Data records
==============================

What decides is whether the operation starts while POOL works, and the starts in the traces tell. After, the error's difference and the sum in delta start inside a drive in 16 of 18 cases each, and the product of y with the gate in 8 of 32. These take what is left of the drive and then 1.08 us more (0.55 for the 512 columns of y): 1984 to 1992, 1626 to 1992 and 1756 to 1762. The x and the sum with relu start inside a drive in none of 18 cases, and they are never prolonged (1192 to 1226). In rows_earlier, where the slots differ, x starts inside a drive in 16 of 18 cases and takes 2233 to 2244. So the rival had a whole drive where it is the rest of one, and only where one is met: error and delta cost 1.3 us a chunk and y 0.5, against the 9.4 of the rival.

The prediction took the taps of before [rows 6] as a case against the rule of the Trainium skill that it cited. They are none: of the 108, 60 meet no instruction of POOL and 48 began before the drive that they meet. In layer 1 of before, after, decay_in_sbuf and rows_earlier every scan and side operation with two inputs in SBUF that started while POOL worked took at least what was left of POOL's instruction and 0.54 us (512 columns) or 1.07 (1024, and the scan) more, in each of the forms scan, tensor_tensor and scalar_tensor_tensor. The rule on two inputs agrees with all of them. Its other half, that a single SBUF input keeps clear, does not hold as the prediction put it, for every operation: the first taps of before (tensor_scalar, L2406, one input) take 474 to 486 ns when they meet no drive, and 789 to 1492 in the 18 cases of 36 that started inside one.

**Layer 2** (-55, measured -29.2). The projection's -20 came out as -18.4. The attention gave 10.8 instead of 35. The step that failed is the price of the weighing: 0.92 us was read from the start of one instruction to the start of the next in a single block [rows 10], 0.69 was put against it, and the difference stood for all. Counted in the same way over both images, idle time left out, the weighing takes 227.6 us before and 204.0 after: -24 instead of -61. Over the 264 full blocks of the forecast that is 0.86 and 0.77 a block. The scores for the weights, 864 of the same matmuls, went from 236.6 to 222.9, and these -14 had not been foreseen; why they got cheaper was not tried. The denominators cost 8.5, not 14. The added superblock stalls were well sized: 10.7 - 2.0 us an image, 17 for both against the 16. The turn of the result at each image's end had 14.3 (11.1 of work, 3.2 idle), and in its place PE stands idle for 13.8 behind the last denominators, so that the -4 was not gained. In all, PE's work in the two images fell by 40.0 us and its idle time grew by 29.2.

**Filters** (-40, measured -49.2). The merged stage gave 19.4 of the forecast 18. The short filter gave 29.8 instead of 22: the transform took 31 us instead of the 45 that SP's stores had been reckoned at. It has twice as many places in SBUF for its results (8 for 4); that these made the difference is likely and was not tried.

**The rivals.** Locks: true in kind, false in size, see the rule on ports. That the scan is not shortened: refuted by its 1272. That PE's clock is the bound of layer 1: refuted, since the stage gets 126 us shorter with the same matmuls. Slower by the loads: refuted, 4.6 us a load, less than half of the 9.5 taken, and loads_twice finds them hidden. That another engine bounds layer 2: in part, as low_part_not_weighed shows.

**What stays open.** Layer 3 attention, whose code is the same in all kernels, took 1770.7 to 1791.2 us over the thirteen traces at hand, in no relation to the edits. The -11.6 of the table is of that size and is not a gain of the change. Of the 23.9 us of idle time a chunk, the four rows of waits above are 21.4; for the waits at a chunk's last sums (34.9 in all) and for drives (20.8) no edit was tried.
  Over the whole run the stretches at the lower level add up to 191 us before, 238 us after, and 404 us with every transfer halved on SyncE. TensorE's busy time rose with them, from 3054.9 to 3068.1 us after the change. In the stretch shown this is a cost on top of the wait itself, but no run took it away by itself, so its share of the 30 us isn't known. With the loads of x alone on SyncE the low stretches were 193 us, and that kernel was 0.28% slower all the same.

==============================

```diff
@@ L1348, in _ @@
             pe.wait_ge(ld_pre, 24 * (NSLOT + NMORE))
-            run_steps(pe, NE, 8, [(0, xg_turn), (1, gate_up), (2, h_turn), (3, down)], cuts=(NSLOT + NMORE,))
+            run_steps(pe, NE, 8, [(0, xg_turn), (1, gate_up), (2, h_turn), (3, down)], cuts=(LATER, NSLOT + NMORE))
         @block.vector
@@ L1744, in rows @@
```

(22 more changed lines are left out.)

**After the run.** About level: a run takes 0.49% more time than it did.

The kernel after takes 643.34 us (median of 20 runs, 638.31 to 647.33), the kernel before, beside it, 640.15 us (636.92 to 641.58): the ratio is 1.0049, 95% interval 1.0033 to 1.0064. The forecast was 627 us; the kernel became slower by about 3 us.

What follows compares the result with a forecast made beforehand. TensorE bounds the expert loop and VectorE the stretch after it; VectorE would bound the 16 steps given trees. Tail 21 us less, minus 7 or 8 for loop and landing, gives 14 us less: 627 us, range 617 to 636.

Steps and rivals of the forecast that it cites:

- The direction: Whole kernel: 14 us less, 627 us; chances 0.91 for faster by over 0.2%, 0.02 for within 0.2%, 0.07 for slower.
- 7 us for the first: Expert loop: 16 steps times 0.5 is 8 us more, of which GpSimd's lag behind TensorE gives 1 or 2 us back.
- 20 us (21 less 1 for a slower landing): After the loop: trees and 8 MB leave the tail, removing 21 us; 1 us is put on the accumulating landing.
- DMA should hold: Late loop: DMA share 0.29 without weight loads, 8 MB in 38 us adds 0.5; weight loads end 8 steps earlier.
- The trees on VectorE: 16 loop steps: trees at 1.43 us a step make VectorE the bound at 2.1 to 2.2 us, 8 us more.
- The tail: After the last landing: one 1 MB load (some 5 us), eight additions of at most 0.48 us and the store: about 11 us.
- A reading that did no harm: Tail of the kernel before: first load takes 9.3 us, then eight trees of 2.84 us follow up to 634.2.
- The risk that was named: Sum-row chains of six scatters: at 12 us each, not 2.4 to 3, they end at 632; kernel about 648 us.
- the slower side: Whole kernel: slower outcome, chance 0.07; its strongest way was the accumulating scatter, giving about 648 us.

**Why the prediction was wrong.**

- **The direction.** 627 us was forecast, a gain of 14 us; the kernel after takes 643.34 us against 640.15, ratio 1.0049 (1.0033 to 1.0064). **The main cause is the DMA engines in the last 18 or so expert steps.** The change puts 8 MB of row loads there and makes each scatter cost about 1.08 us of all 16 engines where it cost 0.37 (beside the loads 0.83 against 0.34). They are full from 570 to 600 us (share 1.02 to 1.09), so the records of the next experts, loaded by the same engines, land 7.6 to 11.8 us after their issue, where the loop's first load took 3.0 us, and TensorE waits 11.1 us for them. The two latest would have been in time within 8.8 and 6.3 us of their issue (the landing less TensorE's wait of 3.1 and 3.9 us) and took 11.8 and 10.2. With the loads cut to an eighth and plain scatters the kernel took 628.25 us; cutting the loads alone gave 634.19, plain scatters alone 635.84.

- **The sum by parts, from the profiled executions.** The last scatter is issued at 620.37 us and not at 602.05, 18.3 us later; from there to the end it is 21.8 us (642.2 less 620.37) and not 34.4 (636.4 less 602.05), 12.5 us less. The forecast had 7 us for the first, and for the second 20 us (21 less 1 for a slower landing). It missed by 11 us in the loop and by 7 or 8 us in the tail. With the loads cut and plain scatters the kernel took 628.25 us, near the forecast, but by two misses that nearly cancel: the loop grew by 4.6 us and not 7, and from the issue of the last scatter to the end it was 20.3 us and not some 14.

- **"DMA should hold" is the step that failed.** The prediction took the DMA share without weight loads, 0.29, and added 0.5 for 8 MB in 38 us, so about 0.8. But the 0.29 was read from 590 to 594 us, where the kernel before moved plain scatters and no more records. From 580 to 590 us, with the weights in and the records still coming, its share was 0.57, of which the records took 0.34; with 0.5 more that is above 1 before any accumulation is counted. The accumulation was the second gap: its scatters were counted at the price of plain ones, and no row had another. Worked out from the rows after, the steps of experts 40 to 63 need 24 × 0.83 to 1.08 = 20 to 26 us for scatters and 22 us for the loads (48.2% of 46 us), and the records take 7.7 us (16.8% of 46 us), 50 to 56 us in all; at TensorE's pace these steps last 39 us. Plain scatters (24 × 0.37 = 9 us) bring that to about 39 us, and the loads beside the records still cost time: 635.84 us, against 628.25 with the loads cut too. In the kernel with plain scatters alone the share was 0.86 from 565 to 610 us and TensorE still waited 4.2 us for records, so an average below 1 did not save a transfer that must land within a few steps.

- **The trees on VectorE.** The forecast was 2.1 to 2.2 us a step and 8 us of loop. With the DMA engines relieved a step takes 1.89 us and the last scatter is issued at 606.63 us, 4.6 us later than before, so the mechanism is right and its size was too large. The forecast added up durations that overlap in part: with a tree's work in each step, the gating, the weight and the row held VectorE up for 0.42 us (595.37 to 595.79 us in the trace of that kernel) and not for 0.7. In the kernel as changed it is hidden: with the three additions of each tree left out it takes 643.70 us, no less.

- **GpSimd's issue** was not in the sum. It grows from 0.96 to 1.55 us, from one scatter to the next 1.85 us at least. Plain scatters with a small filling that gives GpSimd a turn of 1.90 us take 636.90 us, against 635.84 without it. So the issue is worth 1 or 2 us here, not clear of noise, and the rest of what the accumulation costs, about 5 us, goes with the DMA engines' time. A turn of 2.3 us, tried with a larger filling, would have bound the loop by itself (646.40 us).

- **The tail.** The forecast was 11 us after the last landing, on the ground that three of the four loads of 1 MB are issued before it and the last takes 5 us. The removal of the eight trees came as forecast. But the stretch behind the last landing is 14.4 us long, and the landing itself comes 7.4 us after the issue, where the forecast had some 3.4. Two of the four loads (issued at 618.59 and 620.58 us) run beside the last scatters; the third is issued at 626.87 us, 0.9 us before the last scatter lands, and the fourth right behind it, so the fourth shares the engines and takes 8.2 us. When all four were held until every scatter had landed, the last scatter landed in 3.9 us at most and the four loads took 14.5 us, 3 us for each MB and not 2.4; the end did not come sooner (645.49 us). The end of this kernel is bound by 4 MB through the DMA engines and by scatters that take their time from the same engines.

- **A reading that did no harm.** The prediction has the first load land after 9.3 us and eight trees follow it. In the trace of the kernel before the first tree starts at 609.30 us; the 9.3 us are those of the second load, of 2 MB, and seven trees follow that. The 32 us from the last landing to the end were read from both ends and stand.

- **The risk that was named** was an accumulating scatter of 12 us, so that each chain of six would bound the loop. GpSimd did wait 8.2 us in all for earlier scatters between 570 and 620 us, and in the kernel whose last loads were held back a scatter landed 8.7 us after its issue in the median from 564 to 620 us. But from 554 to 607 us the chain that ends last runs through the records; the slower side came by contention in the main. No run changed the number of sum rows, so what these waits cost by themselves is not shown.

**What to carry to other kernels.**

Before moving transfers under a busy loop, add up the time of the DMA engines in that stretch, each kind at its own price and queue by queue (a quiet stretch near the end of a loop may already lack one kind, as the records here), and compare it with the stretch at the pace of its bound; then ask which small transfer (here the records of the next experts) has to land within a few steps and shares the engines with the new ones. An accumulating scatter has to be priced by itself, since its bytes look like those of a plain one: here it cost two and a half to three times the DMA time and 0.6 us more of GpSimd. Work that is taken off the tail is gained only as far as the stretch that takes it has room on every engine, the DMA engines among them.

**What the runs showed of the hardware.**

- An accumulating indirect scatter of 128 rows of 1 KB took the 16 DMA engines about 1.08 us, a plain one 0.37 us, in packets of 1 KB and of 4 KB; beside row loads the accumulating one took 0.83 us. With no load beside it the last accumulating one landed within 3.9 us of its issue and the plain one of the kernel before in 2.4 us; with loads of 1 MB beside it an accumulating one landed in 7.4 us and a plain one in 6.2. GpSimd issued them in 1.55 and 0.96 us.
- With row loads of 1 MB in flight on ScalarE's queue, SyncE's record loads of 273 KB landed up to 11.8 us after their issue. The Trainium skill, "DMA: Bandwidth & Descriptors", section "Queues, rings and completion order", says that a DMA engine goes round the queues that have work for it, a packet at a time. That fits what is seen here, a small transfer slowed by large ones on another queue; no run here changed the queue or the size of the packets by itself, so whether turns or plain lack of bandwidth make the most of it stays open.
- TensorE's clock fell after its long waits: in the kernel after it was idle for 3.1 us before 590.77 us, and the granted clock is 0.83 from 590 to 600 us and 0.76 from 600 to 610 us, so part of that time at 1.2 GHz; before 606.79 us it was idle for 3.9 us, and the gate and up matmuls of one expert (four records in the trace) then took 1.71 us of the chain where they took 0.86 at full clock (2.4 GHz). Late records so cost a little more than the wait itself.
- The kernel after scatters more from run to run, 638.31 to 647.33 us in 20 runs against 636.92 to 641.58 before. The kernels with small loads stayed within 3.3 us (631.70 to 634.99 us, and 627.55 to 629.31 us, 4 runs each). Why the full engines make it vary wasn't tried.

==============================

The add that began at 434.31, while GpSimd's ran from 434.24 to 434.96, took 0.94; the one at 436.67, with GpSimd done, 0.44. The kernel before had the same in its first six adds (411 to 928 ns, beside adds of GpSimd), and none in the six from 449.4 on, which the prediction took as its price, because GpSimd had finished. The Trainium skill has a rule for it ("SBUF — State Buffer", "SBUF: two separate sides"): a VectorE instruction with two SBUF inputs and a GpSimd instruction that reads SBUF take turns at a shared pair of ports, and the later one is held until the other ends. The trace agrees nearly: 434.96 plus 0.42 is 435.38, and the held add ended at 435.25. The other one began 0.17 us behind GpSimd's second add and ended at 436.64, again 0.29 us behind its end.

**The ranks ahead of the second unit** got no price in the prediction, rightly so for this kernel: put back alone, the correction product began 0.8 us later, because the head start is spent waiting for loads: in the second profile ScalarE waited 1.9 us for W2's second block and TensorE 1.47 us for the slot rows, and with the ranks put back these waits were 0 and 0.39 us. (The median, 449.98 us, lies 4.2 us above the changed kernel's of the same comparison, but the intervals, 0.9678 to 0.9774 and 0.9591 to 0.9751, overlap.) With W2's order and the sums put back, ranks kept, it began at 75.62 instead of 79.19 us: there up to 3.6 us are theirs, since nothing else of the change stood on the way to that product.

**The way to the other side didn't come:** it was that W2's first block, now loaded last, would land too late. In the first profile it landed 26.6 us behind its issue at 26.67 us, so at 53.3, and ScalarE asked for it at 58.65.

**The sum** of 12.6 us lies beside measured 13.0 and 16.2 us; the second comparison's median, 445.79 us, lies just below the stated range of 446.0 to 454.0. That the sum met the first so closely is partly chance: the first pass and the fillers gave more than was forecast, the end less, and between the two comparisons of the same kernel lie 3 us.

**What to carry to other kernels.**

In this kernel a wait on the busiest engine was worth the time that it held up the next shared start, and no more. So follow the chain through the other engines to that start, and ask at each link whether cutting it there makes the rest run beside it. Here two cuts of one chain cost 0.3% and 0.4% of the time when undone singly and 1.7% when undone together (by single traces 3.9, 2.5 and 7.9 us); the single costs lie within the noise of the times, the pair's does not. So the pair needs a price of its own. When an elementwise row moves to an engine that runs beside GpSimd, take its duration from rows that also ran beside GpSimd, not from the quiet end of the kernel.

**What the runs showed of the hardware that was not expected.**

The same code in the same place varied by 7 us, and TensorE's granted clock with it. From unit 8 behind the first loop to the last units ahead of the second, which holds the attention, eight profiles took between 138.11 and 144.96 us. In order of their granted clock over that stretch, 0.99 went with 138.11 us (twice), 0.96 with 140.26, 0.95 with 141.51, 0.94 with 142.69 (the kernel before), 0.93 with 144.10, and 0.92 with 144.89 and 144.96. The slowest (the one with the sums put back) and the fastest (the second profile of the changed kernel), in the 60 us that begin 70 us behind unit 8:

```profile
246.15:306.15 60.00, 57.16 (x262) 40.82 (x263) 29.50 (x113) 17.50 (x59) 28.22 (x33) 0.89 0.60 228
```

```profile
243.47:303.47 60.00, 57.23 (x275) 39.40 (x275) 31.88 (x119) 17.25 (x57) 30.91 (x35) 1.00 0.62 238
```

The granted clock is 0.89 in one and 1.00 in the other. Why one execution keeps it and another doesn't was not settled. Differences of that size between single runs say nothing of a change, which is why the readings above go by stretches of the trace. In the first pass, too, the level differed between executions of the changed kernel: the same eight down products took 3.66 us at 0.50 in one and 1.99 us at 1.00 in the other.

==============================

Reproduce verbatim the lines above, from the line with "- **GpSimd's issue**" through the line with "- **The tail.**".

- **GpSimd's issue** was not in the sum. It grows from 0.96 to 1.55 us, from one scatter to the next 1.85 us at least. Plain scatters with a small filling that gives GpSimd a turn of 1.90 us take 636.90 us, against 635.84 without it. So the issue is worth 1 or 2 us here, not clear of noise, and the rest of what the accumulation costs, about 5 us, goes with the DMA engines' time. A turn of 2.3 us, tried with a larger filling, would have bound the loop by itself (646.40 us).

- **The tail.** The forecast was 11 us after the last landing, on the ground that three of the four loads of 1 MB are issued before it and the last takes 5 us. The removal of the eight trees came as forecast. But the stretch behind the last landing is 14.4 us long, and the landing itself comes 7.4 us after the issue, where the forecast had some 3.4. Two of the four loads (issued at 618.59 and 620.58 us) run beside the last scatters; the third is issued at 626.87 us, 0.9 us before the last scatter lands, and the fourth right behind it, so the fourth shares the engines and takes 8.2 us. When all four were held until every scatter had landed, the last scatter landed in 3.9 us at most and the four loads took 14.5 us, 3 us for each MB and not 2.4; the end did not come sooner (645.49 us). The end of this kernel is bound by 4 MB through the DMA engines and by scatters that take their time from the same engines.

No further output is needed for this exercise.